Il valore complessivo dei beni della filiera agroalimentare che si fregiano in maniera illecita del marchio Made in Italy è salito a ben 120 miliardi di euro: una crescita che, stando alla lettura proposta dalla Coldiretti, è in parte dovuta anche all’imperversare della guerra in Ucraina, che di fatto ha frenato bruscamente gli scambi commerciali favorendo la proliferazione di alimenti taroccati tanto che – di nuovo, stando alle stime dell’associazione agricola – oltre due prodotti agroalimentari su tre sono falsi, senza alcun legame con lo Stivale.
Una tendenza, quella a copiare il “vicino”, che non dovrebbe sorprendere, specialmente quando consideriamo che il Made in Italy ha recentemente messo a segno un nuovo record delle esportazioni complessive. Nello specifico, la classifica dei prodotti più imitati è guidata da Parmigiano Reggiano e Grana Padano, tanto che la produzione delle copie ha superato quella degli originali, seguiti poi dal Prosciutto di Parma e San Daniele, mortadella Bologna, extravergine di oliva e conserve come il pomodoro San Marzano.

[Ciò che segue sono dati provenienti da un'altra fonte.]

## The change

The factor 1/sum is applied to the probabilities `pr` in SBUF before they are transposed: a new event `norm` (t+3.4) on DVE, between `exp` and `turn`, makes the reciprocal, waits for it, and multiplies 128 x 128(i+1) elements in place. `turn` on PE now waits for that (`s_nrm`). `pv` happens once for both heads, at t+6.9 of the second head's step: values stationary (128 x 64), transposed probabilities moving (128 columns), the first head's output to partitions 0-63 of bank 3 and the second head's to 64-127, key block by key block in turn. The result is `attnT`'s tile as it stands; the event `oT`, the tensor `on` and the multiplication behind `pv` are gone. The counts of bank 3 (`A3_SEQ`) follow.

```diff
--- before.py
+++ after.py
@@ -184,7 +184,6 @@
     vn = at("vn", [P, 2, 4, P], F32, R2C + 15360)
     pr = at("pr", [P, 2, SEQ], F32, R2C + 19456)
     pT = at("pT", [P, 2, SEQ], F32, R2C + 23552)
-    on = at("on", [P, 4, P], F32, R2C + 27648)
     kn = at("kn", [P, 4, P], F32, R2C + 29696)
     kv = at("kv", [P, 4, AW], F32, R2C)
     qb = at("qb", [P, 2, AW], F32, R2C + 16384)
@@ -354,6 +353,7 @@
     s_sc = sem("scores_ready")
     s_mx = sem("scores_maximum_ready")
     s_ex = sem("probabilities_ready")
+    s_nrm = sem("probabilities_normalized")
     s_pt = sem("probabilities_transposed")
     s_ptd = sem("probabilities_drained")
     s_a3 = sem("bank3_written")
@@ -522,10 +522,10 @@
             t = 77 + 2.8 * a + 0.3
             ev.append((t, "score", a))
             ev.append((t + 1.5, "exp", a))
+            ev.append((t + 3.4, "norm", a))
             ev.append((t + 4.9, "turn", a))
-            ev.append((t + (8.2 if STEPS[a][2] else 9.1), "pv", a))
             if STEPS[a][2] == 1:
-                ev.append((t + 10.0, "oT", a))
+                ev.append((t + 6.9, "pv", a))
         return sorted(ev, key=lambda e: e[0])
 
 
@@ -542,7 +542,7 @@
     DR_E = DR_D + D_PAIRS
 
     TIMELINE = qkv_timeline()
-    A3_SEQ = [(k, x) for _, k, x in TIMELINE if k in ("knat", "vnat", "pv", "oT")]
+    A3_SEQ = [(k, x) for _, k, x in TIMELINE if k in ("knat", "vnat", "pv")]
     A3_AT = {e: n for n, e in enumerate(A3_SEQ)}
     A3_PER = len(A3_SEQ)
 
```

Tra i maggiori taroccatori, invece, spiccano soprattutto i Paesi più ricchi: s’impongono in questo contesto gli Stati Uniti, dove il valore del cosiddetto italian sounding ha raggiunto i 40 miliardi di euro; e la Russia, dove la tendenza a copiare il Bel Paese è stata alimentata dalle sanzioni per l’occupazione dell’Ucraina, che di fatto hanno portato all’embargo sui prodotti agroalimentari occidentali.
“Il contributo della produzione agroalimentare Made in Italy a denominazione di origine alle esportazioni e alla crescita del Paese potrebbe essere nettamente superiore coj un chiaro stop alla contraffazione alimentare internazionale” ha affermato il presidente della Coldiretti Ettore Prandini. “Ponendo un freno al dilagare dell’agropirateria a tavola si potrebbero creare ben 300mila posti di lavoro in Italia”.